如果要在当下新生代导演中找出一位将好莱坞商业模式与艺术电影结合得最好的人,韦斯·安德森是当之无愧的成功范本。上一部长片《布达佩斯大饭店》为他赢得了包括奥斯卡、柏林电影节和英国电影学院奖在内的多项大奖,不久前,新作《犬之岛》在柏林电影节上首映,韦斯·安德森又用一座最佳导演银熊奖奖杯开启了自己“新赛季”的颁奖典礼之旅。
浮世绘风格
《犬之岛》是韦斯·安德森的第二部定格动画作品,相较于前作《了不起的狐狸爸爸》,这部电影更具批判现实意义。
故事发生在未来日本的长崎市,一场犬流感让整个城市陷入恐慌。掌管辖区的小林市长发布紧急隔离行动,要求立即驱逐犬类,将包括家犬在内的城市里的所有犬类都流放至荒无人烟的垃圾岛。为寻找爱犬点点,市长12岁的侄子小林雅治偷偷驾驶一架小型飞机前往垃圾岛,开启了自己的冒险之旅。在这段险象环生的旅途中,小林雅治结识了一群被流放的狗狗,人与狗团结在一起,揭穿了市长小林的阴谋,捍卫了这个城市的平等与自由。
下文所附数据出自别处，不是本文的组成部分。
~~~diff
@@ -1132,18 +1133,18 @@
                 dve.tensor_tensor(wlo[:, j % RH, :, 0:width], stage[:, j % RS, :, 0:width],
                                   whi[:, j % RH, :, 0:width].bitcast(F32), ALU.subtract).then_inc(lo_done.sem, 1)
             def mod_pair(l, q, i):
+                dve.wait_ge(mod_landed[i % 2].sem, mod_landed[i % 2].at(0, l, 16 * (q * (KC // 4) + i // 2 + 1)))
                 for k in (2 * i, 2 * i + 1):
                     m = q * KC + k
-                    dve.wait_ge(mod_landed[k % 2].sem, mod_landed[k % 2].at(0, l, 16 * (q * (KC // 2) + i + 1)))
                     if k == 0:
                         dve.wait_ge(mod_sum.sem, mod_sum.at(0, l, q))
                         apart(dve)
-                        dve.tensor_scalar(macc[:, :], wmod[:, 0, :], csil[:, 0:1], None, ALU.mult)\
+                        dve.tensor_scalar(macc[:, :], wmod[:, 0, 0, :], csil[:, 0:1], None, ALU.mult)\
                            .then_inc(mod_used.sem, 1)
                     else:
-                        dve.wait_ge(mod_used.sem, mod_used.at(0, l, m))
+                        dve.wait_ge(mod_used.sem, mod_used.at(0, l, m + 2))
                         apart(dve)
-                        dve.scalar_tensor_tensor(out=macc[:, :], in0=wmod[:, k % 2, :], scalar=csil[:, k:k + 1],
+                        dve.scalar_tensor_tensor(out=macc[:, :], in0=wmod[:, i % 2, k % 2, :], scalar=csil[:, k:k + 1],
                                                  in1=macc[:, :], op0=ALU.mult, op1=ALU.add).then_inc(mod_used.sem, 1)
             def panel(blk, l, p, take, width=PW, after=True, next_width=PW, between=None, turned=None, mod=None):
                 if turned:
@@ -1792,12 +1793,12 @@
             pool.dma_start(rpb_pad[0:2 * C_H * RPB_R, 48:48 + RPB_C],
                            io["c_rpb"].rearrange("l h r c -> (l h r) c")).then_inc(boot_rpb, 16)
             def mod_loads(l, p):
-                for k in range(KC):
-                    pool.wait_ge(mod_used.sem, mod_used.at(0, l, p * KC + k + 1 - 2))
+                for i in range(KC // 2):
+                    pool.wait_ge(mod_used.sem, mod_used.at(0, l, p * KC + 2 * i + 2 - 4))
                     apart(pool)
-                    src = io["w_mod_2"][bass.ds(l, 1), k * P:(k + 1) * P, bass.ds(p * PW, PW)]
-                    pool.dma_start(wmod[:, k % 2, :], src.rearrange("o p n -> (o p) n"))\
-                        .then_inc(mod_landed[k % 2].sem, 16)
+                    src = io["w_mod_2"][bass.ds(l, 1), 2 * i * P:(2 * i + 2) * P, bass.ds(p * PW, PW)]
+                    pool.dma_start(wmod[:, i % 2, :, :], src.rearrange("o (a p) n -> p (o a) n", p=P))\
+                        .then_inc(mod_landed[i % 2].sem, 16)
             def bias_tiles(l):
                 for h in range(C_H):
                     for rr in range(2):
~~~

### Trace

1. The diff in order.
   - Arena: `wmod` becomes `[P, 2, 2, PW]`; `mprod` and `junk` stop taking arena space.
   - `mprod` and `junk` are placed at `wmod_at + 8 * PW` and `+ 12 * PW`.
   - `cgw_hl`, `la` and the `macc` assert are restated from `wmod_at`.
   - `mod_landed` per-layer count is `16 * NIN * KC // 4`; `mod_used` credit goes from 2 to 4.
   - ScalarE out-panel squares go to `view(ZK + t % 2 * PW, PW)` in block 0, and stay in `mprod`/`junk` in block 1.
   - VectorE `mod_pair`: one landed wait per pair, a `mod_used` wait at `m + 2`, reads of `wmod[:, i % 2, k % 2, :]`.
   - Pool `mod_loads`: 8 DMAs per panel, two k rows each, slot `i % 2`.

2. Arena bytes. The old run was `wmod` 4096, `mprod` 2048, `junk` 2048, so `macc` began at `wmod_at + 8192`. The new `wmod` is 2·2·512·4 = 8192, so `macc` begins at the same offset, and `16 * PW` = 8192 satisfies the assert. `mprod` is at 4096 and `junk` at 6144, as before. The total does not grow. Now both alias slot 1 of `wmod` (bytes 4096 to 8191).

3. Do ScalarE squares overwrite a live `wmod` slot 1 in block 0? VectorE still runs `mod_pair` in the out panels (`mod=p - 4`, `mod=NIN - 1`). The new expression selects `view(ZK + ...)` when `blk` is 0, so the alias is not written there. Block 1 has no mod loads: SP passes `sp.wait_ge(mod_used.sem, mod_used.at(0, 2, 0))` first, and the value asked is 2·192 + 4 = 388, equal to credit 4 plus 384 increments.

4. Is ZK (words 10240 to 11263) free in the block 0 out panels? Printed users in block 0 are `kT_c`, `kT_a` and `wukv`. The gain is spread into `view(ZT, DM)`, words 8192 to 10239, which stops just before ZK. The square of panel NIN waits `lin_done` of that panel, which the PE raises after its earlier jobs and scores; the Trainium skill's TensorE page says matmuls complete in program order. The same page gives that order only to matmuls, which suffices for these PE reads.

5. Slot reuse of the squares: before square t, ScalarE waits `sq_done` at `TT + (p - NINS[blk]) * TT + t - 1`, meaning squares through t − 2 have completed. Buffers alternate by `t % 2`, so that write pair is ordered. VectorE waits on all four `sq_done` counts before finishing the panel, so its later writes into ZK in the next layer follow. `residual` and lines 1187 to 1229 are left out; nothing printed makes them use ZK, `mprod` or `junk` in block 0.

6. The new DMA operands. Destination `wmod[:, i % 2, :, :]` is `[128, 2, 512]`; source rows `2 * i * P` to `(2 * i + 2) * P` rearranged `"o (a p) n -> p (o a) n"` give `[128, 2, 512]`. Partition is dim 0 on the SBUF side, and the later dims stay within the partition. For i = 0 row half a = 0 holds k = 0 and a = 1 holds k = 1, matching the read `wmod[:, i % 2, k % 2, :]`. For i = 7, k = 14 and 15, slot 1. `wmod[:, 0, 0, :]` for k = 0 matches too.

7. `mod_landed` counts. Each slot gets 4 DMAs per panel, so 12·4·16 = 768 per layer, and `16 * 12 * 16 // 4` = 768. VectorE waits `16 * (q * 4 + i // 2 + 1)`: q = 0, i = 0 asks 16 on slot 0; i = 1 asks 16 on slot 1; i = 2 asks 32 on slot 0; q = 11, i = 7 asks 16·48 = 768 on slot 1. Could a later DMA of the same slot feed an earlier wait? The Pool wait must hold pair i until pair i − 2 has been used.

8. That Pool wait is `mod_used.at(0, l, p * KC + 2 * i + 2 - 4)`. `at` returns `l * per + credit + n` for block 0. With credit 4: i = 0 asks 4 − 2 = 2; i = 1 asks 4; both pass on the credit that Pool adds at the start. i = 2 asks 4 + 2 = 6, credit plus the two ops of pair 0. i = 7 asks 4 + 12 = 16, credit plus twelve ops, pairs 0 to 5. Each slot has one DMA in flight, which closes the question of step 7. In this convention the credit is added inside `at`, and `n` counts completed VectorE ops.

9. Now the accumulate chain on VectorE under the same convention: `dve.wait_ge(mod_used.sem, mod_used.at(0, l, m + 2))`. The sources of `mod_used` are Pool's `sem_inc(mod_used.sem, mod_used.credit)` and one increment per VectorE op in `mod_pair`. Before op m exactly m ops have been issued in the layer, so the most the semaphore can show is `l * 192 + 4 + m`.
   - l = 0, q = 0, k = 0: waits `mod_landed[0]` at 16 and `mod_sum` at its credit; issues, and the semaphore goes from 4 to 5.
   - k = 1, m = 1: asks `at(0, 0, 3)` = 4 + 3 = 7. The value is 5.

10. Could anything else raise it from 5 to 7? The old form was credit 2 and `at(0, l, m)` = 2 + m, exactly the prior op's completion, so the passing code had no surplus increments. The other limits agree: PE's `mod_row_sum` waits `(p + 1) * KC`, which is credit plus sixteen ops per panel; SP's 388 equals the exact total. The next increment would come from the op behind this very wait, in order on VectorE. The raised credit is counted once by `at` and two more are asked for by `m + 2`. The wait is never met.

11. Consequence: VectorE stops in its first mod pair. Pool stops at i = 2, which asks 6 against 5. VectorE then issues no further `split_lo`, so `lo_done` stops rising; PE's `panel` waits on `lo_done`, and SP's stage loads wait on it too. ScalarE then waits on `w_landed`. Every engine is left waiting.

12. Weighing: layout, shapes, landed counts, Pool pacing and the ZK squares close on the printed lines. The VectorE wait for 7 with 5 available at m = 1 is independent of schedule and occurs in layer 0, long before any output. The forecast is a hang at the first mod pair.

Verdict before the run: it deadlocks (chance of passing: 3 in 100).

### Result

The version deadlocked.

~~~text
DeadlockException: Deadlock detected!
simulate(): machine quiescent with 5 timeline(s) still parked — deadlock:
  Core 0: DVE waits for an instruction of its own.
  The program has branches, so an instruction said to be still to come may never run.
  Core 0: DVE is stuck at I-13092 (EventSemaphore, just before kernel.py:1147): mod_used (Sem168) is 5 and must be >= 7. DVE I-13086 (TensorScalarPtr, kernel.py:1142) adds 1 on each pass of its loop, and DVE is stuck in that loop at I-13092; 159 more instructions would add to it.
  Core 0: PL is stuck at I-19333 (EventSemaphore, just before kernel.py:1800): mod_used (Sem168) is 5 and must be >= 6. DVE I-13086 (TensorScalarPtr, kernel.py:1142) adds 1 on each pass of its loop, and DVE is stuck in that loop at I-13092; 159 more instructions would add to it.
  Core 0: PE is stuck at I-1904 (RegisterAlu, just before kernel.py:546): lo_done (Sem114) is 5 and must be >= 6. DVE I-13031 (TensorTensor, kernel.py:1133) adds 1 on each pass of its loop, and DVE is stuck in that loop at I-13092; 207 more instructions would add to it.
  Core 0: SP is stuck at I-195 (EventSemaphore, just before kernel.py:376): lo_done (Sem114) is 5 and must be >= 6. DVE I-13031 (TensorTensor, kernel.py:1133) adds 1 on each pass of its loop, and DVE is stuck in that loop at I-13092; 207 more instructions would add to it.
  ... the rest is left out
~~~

电影最大的看点是导演对于日式风格和日本文化的展现。从《穿越大吉岭》《布达佩斯大饭店》到《犬之岛》,韦斯·安德森向来对呈现异域文化和空间感兴趣。这种偏好很大一部分源于他的迷影情结,来自世界各地的伟大电影是激发他创作灵感的缪斯,他总是希望借创作之由深入了解那些他热爱的电影拍摄地,并以自己的视角再次呈现它们。
《布达佩斯大饭店》剧照
《穿越大吉岭》是被萨蒂亚吉特·雷伊激发的印度之爱,《布达佩斯大饭店》是致敬那些以中欧为背景的好莱坞电影,《犬之岛》则是受到了黑泽明、宫崎骏等日本电影大师的启发。
“把背景设定在日本完全是因为日本电影。我们热爱日本,非常想以日本电影为灵感进行创作,所以最终将这部关于狗的电影和日本电影融合在了一起。”韦斯·安德森说,除了他作为影迷的私心,《犬之岛》中展现的人的孤独感和生活的秩序感似乎也特别适合放在日本文化中展现。
在采访中,韦斯·安德森提到,日本导演黑泽明和他的电影是构建《犬之岛》美学最重要的参照,这种影响并不在于某个具体的电影场景或情节,而是黑泽明电影中对钝感的日本人和现实世界黑暗面淋漓尽致的刻画。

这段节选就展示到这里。